__Work to be completed__. Produce an exact copy of the first line of the data below and each line after it, please, up to and including the one with "### What was edited?".

__Working data__.
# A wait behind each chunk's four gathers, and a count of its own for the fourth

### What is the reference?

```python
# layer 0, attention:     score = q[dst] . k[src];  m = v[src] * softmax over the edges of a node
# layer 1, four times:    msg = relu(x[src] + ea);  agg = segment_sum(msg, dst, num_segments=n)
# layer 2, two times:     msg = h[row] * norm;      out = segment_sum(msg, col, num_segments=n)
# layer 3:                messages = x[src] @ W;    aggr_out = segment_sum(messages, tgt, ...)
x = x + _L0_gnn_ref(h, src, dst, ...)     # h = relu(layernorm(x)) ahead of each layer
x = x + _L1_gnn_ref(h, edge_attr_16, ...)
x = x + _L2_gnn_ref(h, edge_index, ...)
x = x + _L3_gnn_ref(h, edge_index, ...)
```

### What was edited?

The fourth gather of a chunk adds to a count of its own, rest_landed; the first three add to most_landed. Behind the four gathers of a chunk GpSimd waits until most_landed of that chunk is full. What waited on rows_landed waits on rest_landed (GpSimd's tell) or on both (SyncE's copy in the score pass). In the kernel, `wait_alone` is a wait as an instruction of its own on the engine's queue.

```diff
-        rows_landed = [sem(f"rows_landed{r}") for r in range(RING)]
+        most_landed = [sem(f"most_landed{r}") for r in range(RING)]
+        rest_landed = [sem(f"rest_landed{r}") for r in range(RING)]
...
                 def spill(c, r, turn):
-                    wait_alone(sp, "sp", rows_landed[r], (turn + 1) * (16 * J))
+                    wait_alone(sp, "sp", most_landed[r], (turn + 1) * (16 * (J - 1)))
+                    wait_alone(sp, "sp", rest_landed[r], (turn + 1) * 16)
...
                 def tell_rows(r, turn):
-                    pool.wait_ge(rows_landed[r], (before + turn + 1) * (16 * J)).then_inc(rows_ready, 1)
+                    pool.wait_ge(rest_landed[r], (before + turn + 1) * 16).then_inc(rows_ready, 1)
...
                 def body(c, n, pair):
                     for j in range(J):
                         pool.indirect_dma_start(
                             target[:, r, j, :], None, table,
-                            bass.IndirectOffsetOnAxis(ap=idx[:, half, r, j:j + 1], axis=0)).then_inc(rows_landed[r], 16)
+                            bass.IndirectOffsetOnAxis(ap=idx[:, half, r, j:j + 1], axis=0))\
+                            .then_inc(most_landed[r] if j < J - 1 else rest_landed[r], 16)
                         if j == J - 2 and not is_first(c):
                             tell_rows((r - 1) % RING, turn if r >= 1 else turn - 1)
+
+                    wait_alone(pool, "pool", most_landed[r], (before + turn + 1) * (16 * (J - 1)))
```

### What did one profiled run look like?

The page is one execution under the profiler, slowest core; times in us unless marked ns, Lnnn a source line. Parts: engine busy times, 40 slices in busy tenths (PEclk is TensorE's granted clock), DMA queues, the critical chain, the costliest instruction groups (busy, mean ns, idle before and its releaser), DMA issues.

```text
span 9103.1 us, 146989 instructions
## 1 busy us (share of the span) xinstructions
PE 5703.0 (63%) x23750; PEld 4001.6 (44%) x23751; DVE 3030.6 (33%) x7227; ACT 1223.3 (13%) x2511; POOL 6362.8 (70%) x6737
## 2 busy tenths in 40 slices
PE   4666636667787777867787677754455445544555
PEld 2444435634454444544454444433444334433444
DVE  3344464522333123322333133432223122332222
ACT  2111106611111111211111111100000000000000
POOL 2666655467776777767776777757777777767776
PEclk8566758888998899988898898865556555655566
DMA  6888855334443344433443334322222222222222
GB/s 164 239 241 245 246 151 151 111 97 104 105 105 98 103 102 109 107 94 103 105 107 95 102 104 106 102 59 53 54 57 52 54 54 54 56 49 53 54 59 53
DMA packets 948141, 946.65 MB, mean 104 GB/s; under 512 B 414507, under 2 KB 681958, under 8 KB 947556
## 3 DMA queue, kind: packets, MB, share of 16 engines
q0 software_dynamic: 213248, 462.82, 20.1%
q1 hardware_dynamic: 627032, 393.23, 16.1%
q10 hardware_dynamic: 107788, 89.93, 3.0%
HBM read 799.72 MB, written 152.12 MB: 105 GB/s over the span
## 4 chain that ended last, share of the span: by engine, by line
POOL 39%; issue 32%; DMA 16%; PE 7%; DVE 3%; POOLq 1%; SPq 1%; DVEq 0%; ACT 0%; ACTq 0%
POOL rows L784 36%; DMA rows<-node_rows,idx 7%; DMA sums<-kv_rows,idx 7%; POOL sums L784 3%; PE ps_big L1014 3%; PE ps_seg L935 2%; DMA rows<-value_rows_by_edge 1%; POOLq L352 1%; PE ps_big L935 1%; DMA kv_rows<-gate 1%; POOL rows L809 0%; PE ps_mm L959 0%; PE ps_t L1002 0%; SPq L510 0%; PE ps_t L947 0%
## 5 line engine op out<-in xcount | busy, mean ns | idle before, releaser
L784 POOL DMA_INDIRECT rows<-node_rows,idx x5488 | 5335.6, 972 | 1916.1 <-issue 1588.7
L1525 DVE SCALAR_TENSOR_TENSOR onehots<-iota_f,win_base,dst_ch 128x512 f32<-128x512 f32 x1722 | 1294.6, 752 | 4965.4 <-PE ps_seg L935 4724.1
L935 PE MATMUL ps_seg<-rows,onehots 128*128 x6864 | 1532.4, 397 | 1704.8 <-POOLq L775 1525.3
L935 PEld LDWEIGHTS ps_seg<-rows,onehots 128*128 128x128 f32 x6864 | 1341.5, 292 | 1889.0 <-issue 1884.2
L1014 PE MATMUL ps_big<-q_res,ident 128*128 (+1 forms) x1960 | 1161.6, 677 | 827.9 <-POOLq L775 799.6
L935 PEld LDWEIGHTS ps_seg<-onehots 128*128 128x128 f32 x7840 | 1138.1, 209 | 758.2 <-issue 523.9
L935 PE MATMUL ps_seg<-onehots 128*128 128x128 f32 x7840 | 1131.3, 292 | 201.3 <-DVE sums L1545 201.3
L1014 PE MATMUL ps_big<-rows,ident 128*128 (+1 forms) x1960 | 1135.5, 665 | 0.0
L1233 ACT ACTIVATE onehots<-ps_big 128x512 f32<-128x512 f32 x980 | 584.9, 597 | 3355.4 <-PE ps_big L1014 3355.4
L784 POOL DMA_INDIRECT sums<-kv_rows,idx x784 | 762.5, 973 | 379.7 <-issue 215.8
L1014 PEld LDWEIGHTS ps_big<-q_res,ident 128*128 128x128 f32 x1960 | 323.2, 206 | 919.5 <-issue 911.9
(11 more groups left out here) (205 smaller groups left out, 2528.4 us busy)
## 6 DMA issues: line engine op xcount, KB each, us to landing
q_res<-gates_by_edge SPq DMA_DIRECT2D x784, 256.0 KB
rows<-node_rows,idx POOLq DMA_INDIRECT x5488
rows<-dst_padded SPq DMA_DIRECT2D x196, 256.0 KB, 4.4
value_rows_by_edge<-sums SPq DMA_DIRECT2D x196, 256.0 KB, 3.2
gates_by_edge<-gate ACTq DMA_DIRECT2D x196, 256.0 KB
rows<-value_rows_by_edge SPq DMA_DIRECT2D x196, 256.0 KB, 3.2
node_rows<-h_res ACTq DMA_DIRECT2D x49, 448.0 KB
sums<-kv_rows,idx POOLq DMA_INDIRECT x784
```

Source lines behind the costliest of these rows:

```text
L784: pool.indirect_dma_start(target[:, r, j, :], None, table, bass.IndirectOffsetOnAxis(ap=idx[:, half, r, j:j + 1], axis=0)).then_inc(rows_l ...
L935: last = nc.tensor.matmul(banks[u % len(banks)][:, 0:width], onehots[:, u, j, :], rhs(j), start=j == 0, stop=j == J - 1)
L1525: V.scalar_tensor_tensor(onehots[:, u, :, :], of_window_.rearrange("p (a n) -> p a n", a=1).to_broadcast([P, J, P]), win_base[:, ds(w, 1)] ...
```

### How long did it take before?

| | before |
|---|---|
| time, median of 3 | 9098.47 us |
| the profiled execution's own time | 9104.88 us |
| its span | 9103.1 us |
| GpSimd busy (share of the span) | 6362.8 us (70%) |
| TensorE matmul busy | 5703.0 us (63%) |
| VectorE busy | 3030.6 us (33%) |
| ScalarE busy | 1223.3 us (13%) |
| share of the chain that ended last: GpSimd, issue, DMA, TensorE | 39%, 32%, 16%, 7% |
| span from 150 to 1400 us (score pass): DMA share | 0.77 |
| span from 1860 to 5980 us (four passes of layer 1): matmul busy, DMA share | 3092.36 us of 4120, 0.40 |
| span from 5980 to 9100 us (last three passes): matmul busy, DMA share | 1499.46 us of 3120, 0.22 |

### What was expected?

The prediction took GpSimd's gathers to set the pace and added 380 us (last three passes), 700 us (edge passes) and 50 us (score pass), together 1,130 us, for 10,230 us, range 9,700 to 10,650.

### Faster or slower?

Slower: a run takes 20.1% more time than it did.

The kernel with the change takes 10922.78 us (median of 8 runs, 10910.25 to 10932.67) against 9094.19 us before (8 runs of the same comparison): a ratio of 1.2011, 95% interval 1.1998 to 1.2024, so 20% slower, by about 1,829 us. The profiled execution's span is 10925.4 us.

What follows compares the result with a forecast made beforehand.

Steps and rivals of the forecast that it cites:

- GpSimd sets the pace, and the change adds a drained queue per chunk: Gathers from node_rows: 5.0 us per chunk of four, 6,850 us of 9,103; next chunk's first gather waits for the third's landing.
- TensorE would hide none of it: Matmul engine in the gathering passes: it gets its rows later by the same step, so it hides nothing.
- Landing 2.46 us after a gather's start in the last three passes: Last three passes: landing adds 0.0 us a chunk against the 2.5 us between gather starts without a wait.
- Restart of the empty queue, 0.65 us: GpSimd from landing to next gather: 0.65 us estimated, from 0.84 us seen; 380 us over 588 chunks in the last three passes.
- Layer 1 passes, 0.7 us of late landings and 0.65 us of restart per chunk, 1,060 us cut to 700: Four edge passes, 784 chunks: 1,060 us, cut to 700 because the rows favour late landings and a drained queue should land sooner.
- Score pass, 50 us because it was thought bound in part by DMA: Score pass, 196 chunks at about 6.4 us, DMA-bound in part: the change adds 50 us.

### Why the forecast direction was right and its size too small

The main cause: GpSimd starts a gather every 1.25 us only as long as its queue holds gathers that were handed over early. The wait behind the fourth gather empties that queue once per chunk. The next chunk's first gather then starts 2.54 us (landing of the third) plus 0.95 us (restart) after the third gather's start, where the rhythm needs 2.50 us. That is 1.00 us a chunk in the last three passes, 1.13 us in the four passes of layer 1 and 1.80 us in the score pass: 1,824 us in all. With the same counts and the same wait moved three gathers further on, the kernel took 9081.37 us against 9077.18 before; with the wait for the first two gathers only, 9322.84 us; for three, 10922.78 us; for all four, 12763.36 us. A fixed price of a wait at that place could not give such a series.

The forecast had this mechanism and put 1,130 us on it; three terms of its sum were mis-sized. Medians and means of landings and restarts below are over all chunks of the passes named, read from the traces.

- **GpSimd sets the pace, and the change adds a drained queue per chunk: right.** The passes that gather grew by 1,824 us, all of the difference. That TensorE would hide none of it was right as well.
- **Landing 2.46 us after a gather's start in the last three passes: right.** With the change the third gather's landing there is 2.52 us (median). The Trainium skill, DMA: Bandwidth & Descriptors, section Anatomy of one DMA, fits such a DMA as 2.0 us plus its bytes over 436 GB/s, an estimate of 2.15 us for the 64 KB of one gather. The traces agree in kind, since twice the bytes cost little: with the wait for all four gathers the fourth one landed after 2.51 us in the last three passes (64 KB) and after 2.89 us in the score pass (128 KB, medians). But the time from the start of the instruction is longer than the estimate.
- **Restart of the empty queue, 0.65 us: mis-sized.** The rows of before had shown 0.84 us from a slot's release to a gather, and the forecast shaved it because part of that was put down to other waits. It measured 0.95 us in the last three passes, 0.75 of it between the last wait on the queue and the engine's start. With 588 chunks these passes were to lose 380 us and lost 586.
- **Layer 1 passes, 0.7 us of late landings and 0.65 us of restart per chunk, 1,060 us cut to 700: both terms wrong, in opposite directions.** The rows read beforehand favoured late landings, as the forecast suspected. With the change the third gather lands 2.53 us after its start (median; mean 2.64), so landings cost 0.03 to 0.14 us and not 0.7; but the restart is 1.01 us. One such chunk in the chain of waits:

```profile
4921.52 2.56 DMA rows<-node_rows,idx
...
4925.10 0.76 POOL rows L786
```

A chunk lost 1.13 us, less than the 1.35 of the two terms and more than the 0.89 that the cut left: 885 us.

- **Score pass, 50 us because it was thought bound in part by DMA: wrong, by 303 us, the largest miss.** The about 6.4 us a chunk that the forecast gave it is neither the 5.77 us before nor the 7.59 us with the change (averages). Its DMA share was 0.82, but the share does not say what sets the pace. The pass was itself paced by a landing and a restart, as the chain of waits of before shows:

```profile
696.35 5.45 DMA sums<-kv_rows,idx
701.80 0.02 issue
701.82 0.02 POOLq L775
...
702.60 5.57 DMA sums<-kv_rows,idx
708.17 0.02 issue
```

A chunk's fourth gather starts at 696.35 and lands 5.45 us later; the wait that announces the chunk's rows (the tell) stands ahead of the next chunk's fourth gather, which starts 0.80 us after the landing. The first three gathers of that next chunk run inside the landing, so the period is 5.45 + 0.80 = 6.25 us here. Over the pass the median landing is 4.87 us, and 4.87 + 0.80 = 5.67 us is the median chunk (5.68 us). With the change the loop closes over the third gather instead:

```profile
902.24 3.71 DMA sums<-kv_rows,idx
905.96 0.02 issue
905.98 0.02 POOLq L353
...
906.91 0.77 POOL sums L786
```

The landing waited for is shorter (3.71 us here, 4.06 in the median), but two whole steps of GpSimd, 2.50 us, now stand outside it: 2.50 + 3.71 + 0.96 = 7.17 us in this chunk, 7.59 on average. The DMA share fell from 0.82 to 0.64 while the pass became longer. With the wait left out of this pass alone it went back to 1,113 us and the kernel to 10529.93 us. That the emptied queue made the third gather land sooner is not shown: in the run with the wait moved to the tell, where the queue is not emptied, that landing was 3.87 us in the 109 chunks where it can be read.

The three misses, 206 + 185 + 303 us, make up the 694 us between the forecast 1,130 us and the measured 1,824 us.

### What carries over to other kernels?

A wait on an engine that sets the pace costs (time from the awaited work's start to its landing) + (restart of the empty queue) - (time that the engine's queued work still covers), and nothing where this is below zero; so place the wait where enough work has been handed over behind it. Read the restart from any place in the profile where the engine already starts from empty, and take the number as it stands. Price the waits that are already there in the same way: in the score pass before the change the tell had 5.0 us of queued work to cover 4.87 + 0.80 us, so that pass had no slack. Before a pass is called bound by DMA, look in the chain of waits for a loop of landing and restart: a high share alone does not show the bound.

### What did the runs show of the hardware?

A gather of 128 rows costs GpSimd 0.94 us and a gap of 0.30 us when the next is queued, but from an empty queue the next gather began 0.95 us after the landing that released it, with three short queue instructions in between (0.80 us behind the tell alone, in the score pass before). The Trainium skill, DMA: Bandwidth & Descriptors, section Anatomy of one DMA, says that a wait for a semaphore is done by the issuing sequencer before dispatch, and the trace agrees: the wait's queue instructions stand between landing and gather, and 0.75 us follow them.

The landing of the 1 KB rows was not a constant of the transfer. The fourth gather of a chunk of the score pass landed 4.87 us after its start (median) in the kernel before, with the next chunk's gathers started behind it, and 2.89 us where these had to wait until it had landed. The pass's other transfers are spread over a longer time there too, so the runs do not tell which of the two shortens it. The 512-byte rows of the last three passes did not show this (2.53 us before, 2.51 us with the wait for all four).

__Result of this task__.
# A wait behind each chunk's four gathers, and a count of its own for the fourth

### What is the reference?

```python
# layer 0, attention:     score = q[dst] . k[src];  m = v[src] * softmax over the edges of a node
# layer 1, four times:    msg = relu(x[src] + ea);  agg = segment_sum(msg, dst, num_segments=n)
# layer 2, two times:     msg = h[row] * norm;      out = segment_sum(msg, col, num_segments=n)
# layer 3:                messages = x[src] @ W;    aggr_out = segment_sum(messages, tgt, ...)
x = x + _L0_gnn_ref(h, src, dst, ...)     # h = relu(layernorm(x)) ahead of each layer
x = x + _L1_gnn_ref(h, edge_attr_16, ...)
x = x + _L2_gnn_ref(h, edge_index, ...)
x = x + _L3_gnn_ref(h, edge_index, ...)
```

### What was edited?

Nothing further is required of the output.